Definition
Document ingestion is the process of collecting raw documents from their sources, converting them into a usable format, extracting metadata, and registering them in the knowledge base. It is the first step in the data pipeline — the point where external legal content enters the AI system and becomes searchable. Ingestion quality determines knowledge base quality: documents that are incorrectly parsed, assigned wrong metadata, or incompletely extracted will produce inaccurate retrieval and generation downstream.
Why it matters
- Knowledge base completeness — if the ingestion pipeline does not capture a new law, circular, or ruling, the AI system cannot reference it in answers, creating a dangerous gap
- Data quality origin — most data quality problems originate during ingestion: OCR errors, incorrect date extraction, wrong jurisdictional tagging, or missing cross-references; catching errors at ingestion is far cheaper than correcting them after indexing
- Source diversity — Belgian tax law comes from many sources (Official Gazette, FPS Finance, court databases, regional publishers) in many formats (PDF, HTML, XML, scanned images); the ingestion pipeline must handle this diversity reliably
- Freshness — automated ingestion enables the system to incorporate new legal sources within hours of publication, maintaining currency without manual intervention
How it works
A document ingestion pipeline typically proceeds through these stages:
Acquisition — documents are collected from their sources. This may involve scheduled scraping of official gazette websites, API calls to legal database providers, SFTP transfers from publishers, or manual upload of ad hoc sources. Each source has its own access method, format, and delivery schedule.
Format handling — raw documents are converted from their native format to clean text. PDF extraction handles multi-column layouts, tables, and embedded images. HTML parsing strips navigation, styling, and boilerplate. Scanned documents undergo OCR with confidence scoring to flag unreliable extractions. XML documents (common for official publications) are parsed according to their schema.

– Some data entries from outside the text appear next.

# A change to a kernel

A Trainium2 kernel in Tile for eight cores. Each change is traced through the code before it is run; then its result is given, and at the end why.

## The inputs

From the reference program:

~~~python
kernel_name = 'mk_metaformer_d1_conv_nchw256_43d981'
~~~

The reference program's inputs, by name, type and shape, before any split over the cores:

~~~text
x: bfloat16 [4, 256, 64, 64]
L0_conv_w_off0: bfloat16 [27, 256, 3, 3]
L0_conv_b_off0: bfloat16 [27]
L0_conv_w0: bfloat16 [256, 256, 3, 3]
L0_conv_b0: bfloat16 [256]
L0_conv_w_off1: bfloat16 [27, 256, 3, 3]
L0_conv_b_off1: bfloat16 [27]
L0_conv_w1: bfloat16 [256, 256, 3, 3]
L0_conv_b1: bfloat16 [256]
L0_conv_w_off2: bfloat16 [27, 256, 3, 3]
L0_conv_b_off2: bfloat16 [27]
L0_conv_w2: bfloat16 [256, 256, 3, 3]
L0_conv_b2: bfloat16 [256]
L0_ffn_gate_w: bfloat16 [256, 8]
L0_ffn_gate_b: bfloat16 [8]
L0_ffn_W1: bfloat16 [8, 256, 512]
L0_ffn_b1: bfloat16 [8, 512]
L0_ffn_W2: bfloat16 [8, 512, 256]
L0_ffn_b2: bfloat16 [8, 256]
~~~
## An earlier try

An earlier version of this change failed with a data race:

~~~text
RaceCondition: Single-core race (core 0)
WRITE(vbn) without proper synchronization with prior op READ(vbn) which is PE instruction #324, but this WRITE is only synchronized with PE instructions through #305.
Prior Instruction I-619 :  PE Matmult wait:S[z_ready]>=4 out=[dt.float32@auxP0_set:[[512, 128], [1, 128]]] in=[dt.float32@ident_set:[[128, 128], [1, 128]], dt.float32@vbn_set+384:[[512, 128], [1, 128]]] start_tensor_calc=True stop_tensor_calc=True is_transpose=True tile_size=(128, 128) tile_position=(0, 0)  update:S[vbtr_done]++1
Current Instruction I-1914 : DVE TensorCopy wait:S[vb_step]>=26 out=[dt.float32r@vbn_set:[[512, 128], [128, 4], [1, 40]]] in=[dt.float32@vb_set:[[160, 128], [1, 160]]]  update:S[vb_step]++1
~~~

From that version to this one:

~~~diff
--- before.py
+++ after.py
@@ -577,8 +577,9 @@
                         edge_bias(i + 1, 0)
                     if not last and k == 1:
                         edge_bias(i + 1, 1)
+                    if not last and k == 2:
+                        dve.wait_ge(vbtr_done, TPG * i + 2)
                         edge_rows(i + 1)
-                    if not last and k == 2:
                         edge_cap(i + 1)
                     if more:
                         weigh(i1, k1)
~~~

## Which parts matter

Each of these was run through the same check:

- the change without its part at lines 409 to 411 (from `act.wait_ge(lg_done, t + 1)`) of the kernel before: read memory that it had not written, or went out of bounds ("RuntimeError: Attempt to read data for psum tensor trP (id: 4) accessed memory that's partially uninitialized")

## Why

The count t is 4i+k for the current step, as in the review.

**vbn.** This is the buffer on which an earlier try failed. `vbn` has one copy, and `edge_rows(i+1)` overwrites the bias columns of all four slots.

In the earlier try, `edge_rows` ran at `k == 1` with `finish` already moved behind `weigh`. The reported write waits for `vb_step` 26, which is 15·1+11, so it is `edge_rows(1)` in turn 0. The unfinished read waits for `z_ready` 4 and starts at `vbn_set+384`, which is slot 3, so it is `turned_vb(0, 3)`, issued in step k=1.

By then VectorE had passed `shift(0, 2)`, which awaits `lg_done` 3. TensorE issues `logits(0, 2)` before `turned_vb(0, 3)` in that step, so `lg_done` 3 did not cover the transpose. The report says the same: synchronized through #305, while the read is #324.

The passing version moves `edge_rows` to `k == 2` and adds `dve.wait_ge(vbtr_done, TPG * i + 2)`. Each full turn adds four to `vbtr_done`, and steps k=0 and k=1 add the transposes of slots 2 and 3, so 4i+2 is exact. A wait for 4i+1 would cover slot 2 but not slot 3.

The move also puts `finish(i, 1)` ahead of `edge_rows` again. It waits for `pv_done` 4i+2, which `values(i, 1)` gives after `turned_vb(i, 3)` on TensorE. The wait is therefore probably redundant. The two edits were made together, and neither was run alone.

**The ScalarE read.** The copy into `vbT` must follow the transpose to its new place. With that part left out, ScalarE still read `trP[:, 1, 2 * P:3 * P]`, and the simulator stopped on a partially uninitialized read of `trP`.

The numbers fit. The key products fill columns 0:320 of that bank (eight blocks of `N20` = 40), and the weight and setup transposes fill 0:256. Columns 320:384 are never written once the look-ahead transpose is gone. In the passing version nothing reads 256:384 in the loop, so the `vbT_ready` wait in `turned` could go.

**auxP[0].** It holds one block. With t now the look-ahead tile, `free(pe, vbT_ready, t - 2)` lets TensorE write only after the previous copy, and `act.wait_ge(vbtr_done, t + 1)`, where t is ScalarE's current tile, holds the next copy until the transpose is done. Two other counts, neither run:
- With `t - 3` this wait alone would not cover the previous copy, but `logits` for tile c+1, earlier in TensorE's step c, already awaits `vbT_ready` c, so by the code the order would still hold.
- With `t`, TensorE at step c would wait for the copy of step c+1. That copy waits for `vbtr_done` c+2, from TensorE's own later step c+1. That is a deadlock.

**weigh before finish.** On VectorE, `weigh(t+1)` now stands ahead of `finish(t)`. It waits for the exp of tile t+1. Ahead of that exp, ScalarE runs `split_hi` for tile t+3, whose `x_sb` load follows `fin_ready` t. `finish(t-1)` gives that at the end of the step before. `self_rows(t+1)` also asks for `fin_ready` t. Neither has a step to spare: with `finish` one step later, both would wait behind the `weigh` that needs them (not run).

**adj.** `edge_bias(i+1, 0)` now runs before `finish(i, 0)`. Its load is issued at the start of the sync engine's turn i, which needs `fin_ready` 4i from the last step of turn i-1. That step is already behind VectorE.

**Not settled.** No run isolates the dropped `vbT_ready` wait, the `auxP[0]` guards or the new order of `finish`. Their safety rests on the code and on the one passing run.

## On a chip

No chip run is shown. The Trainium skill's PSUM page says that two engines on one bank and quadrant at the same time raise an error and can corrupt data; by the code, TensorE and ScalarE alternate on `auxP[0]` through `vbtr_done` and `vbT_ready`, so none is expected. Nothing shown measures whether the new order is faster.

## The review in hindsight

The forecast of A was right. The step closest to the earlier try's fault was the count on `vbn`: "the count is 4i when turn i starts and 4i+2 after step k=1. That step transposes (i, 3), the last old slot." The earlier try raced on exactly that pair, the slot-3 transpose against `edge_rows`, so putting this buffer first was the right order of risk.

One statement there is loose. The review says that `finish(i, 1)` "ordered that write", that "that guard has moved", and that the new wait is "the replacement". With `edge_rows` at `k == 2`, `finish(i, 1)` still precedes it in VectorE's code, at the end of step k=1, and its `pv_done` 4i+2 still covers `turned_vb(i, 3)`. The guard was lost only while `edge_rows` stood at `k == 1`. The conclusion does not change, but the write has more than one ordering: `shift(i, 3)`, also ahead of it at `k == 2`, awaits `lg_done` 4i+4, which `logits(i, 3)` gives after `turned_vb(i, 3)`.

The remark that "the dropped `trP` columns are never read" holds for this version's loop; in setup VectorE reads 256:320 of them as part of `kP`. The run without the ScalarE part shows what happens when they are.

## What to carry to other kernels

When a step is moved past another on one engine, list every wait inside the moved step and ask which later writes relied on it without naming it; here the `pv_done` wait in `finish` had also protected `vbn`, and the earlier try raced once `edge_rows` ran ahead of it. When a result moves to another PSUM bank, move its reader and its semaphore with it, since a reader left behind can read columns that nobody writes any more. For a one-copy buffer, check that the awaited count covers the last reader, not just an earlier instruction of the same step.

Metadata extraction — key structured fields are identified and extracted: publication date, document type (law, decree, circular, ruling), jurisdiction (federal, regional), language version, article numbers, and cross-references to other documents. Some metadata is explicit (in document headers or XML tags); some must be inferred from the content using entity extraction or pattern matching.
Deduplication check — the document is compared against existing content to determine whether it is new, an update to an existing document, or a duplicate. Content hashing and near-duplicate detection prevent the same document from being indexed multiple times.
Registration — the document is assigned a unique identifier, its metadata is validated against the schema, and it is queued for the next pipeline stages (chunking, embedding, indexing). Failed documents are quarantined with error details for manual review.
Common questions
Q: How often should ingestion run?
A: For sources with regular publication schedules (daily gazette, weekly circulars), ingestion should run at matching frequency. Event-driven ingestion (triggered by publication notifications) provides faster coverage than scheduled polling.
Q: What happens when ingestion fails for a document?
A: Failed documents should be quarantined, logged with the specific failure reason (OCR failure, format error, metadata extraction failure), and either retried automatically or flagged for manual review. The system should continue processing other documents rather than halting the entire pipeline.